Creating a sense of place is the key for landscape architects

Creating a sense of place is the key for landscape architects

The serene and dignified Omagh Bomb Memorial has picked up one of this year’s Irish Landscape Institute awards, in the public realm category. Five other main prizes were given to three projects, as well as a course that trains people to assess and analyse the Irish landscape in order to help protect it and playspace guidelines for Dublin’s docklands.

The judges said the Omagh memorial, by landscape architect Desmond FitzGerald and artist Sean Hillen, marked: “A successful collaboration between artist, landscape architect and craftsmen.”

Another link between a landscape architect and artists was heralded in the conservation and heritage award that went to Dermot Foley Landscape Architects for a parklands sculpture project at Lough Boora in Co Offaly which the judges said was “a sophisticated and imaginative project, which resolves a conflict between its two heritages – industry and ecology”. This shows what can be done with spent bogs.

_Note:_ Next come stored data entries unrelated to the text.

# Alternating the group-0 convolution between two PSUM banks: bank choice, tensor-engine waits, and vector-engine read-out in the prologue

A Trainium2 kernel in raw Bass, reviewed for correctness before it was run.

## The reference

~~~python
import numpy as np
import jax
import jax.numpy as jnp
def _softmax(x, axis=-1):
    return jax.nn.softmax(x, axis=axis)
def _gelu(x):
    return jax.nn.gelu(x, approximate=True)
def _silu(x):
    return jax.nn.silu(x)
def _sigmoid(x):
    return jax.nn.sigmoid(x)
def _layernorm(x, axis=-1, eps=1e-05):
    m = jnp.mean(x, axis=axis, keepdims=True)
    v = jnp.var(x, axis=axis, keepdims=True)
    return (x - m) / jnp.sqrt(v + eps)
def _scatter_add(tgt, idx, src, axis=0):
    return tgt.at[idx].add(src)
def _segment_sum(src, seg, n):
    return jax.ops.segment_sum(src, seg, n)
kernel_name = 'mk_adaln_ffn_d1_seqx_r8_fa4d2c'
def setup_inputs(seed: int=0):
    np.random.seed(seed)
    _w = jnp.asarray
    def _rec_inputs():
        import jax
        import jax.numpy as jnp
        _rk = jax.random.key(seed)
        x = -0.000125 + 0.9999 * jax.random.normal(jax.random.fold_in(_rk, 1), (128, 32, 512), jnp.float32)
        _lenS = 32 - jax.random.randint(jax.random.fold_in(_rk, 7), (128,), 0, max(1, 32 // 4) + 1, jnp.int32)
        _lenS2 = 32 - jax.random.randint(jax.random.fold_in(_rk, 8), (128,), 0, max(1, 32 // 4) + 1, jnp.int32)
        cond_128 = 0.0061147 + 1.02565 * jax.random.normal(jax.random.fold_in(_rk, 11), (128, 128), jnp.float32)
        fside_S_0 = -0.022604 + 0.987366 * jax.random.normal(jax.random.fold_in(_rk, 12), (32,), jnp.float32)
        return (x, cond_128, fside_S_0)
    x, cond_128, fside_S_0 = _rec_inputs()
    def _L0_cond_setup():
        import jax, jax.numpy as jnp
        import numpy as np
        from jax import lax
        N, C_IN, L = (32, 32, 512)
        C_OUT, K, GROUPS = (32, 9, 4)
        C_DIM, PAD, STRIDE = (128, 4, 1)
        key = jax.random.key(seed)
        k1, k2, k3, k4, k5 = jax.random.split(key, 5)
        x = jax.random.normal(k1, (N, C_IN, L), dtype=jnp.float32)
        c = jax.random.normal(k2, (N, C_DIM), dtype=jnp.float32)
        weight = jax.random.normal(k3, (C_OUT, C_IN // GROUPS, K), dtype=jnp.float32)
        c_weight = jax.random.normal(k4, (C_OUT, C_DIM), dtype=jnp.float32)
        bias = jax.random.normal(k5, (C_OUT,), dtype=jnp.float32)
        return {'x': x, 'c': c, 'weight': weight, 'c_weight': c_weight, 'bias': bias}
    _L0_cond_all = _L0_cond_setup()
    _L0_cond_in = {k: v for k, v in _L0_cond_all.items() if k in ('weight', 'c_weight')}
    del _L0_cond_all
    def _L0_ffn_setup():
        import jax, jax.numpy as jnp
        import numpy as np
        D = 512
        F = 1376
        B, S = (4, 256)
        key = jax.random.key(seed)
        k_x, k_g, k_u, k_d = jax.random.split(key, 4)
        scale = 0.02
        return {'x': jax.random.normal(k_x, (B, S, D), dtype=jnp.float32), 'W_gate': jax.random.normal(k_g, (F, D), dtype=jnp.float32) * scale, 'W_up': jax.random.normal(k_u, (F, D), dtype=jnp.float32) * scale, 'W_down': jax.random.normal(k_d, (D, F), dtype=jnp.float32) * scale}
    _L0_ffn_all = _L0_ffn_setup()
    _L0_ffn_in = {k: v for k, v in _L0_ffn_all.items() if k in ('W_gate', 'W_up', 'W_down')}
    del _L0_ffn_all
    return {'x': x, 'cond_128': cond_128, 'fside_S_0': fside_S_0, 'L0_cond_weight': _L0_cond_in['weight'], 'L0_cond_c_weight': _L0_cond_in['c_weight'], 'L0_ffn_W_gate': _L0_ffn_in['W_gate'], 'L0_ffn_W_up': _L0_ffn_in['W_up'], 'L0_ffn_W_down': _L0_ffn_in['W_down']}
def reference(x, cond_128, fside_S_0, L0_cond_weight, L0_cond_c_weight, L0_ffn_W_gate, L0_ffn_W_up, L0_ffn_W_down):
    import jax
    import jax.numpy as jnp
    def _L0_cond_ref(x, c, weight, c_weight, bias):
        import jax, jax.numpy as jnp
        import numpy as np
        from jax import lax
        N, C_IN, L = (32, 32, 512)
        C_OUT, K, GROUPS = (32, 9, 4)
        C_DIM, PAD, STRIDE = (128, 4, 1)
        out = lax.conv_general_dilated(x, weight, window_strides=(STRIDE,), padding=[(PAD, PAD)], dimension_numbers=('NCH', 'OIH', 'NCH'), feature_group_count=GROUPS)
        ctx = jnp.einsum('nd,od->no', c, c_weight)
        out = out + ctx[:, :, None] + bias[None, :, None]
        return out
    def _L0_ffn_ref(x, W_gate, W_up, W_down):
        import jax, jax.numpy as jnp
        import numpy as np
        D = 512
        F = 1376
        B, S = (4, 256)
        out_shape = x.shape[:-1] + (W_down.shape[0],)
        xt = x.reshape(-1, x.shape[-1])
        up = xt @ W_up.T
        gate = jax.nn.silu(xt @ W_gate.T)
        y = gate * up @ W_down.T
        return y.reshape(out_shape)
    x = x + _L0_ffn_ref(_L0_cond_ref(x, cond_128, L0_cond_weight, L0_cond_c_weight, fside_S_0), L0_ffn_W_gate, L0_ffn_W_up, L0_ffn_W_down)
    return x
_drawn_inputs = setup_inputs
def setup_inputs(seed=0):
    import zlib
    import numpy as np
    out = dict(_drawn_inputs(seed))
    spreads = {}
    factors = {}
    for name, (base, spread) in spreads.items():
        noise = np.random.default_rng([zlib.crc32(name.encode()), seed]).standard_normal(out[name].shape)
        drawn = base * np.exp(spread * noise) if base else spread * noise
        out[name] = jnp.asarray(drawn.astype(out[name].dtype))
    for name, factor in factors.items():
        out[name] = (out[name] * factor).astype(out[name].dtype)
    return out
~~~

A garden which is designed to be easily built and provide a good space for growing vegetables, playing and living in nabbed the residential landscape award for Sophie Giglin von Maltzan. It was described as: “A fantastically simple but elegant and practical 21st century response to garden design on a restricted budget, providing every element of sustainability,” said the judges.

Stephen Diamond Associates picked up the commercial and institutional landscape award for his walled garden at the Dún Laoghaire Institute of Art, Design and Technology campus. It was: “A successful revival of the space into a contemporary format with appropriate consideration given to conservation of key elements.”